Azerbaijan — President Ilham Aliyev
Azerbaijan — President Ilham Aliyev
Aliyev treats the Nakhchivan strikes as a direct act of war against Azerbaijani sovereignty, placing armed forces on full combat readiness and demanding an Iranian explanation. The response is calibrated to maximise international sympathy while stopping short of military retaliation — Baku cannot fight Iran alone and needs either Turkish or NATO backing to credibly deter further strikes.
Oil-importing nations (Japan, South Korea, India)
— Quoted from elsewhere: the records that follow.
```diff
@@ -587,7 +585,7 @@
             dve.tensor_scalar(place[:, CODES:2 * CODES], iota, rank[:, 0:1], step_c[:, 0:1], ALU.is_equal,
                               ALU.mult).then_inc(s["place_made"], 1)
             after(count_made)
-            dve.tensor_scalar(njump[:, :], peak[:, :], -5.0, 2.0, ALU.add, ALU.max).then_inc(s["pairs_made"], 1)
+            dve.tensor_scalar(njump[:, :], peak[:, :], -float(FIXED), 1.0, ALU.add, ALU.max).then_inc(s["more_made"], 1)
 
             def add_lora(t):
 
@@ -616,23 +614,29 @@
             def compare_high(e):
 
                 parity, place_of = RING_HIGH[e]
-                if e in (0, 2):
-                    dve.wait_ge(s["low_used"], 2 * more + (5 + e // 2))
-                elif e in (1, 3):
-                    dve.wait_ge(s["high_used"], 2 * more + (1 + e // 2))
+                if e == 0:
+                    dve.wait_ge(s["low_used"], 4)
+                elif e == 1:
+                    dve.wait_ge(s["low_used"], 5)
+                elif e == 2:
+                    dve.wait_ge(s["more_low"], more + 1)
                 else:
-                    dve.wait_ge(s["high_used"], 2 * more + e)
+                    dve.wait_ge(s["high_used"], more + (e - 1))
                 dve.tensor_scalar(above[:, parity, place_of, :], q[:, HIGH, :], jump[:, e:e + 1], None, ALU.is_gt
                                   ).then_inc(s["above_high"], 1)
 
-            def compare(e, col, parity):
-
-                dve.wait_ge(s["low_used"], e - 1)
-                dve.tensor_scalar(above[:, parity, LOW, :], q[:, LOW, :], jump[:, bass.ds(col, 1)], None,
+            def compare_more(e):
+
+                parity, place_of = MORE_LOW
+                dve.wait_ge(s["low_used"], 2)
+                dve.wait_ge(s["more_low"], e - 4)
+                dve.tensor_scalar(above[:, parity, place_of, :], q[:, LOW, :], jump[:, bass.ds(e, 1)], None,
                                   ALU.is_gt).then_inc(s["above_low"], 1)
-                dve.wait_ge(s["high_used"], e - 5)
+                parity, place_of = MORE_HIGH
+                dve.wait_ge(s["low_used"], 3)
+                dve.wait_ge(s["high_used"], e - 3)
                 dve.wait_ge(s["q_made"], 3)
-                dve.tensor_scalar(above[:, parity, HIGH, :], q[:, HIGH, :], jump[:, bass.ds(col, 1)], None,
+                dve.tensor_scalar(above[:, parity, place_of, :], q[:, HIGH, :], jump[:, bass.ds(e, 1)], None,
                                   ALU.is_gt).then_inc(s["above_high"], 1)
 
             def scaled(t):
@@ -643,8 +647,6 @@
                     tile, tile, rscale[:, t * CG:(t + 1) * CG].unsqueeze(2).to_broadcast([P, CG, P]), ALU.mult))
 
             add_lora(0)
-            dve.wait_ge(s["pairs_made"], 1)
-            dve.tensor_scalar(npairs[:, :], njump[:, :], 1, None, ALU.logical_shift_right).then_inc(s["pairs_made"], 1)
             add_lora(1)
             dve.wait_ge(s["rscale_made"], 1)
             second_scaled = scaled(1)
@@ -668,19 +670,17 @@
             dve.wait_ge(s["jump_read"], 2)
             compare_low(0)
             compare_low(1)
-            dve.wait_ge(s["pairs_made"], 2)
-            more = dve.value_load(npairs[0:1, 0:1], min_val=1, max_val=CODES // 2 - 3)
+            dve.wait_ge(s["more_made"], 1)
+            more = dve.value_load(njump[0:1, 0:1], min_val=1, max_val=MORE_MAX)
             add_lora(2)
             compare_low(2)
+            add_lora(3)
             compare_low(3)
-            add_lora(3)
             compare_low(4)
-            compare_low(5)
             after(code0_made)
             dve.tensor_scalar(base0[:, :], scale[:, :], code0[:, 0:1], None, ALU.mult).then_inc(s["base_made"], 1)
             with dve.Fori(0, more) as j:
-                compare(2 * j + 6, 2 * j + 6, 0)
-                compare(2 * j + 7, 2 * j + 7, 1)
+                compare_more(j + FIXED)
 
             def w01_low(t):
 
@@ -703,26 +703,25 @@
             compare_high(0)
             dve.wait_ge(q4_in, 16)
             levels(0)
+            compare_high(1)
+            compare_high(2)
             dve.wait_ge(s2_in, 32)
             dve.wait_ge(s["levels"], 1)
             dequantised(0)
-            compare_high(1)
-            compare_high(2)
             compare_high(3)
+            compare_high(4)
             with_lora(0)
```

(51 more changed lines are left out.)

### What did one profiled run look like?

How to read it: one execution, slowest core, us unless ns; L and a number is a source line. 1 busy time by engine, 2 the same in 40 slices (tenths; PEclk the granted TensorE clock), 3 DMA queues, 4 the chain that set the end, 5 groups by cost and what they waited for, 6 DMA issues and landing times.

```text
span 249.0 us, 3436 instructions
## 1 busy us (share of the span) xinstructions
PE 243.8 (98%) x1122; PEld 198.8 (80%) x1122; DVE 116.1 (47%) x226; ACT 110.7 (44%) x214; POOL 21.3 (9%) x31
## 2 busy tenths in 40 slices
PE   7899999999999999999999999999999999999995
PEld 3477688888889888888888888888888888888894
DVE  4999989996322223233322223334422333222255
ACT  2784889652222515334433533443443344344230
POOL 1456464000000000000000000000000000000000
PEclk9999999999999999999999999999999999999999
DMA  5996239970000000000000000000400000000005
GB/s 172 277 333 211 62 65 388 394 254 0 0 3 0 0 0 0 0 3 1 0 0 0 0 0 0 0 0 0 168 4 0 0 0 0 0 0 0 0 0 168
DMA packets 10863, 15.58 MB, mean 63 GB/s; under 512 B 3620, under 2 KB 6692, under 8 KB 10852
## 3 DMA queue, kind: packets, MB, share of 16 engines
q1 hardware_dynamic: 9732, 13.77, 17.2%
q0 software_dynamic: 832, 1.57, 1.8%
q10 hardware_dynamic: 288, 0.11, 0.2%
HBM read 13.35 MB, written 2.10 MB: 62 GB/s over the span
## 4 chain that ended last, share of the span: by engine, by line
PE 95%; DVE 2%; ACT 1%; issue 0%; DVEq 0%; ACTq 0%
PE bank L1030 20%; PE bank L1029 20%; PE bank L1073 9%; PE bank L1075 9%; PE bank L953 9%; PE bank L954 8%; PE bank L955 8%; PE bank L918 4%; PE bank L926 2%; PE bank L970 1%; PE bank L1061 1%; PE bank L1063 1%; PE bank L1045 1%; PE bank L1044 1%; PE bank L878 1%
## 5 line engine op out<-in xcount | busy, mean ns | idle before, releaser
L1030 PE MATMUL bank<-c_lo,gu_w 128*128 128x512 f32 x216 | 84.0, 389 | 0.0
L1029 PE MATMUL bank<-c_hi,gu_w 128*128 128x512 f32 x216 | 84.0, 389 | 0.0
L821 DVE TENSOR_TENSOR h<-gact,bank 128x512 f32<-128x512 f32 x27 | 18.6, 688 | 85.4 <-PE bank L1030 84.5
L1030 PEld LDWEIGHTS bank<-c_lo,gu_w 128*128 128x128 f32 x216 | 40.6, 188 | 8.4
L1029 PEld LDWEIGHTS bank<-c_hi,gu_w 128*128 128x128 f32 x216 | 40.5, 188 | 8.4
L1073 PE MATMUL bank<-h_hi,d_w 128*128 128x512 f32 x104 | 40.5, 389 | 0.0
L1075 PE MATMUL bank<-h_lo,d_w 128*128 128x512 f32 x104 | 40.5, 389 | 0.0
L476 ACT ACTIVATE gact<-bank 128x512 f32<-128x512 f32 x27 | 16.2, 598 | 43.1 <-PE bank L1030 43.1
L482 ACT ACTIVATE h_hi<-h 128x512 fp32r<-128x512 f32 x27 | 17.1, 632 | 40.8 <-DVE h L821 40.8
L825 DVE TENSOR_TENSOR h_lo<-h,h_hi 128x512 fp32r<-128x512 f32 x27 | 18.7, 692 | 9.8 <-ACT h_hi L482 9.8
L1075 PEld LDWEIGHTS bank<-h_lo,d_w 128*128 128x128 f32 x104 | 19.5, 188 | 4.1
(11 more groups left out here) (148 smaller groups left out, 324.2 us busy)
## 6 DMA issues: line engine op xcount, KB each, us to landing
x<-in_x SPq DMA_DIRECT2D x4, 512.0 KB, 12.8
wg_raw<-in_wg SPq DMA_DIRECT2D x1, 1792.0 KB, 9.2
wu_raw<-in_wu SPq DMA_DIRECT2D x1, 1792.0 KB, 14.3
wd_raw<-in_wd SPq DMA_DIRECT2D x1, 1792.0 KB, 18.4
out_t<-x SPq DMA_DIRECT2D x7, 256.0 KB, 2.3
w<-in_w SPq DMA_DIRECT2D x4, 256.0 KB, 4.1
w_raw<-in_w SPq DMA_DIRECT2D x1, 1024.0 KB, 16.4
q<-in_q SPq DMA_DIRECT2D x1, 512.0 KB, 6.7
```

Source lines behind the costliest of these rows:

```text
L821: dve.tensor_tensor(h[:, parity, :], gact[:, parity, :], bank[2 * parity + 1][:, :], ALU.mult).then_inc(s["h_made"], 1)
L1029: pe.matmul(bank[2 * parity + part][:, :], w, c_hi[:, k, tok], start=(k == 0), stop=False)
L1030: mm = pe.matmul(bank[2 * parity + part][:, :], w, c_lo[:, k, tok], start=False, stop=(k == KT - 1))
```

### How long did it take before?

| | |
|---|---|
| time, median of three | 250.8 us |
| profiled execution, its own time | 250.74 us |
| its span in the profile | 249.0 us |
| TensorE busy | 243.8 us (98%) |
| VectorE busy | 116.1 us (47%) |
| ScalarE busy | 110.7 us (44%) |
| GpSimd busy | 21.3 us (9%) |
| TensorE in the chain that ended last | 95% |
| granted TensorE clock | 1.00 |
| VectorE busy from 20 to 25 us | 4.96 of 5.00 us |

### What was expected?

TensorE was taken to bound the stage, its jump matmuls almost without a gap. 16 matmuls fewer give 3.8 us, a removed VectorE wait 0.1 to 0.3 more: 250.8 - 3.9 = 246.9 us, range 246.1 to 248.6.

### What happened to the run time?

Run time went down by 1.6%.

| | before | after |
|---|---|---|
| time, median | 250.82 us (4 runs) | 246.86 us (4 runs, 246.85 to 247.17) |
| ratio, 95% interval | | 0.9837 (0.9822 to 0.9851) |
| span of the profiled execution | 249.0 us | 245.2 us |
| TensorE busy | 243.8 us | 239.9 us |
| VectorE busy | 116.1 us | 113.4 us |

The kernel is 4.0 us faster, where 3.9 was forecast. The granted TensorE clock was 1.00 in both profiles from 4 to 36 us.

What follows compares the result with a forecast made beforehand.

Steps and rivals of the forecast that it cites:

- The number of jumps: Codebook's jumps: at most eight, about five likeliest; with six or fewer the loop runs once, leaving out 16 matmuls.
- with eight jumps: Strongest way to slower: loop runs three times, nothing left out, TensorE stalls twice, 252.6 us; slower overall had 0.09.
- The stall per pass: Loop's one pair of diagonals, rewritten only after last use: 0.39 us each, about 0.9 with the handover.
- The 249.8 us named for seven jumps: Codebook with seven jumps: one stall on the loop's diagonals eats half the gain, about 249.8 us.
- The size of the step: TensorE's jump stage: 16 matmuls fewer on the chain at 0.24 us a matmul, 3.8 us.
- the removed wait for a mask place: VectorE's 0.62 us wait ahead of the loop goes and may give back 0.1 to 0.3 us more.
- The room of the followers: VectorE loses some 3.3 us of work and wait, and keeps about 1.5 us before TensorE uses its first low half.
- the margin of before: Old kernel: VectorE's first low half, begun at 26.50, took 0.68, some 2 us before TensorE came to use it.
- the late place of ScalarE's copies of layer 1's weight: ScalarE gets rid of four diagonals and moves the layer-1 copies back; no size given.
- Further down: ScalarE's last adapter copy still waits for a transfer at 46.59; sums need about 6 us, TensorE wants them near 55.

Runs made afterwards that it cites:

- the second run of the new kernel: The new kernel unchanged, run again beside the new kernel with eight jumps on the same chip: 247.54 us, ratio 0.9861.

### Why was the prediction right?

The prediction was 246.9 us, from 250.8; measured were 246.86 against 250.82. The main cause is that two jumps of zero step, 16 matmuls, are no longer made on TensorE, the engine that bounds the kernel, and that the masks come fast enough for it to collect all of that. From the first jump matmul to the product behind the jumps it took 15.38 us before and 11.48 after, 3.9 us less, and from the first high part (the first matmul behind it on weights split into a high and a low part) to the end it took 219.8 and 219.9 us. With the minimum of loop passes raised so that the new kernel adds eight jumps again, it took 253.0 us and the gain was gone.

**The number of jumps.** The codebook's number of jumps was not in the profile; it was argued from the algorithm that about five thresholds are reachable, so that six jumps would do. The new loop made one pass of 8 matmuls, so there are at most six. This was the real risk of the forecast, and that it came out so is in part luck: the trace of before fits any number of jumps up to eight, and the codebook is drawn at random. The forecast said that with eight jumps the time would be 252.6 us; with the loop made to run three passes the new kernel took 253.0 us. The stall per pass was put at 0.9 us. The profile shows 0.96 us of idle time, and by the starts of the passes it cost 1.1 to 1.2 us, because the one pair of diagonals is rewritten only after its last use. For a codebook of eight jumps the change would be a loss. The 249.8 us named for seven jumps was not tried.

Oil-importing nations (Japan, South Korea, India)
The Hormuz closure is an existential threat. Japan, South Korea, and India receive the majority of their crude through the strait — they will bear the heaviest economic cost of a war they had no part in.
Global South governments (Indonesia, Brazil, South Africa)
Global South governments (Indonesia, Brazil, South Africa)
Neutrality was possible when the targets were military. 148 dead schoolgirls made it impossible — no government can explain that away to its own citizens.
Turkey
Turkey
Has absorbed three Iranian ballistic missile interceptions since 4 March without invoking NATO Article 5 consultation. Each incident narrows Ankara's political room to continue absorbing without Alliance-level response.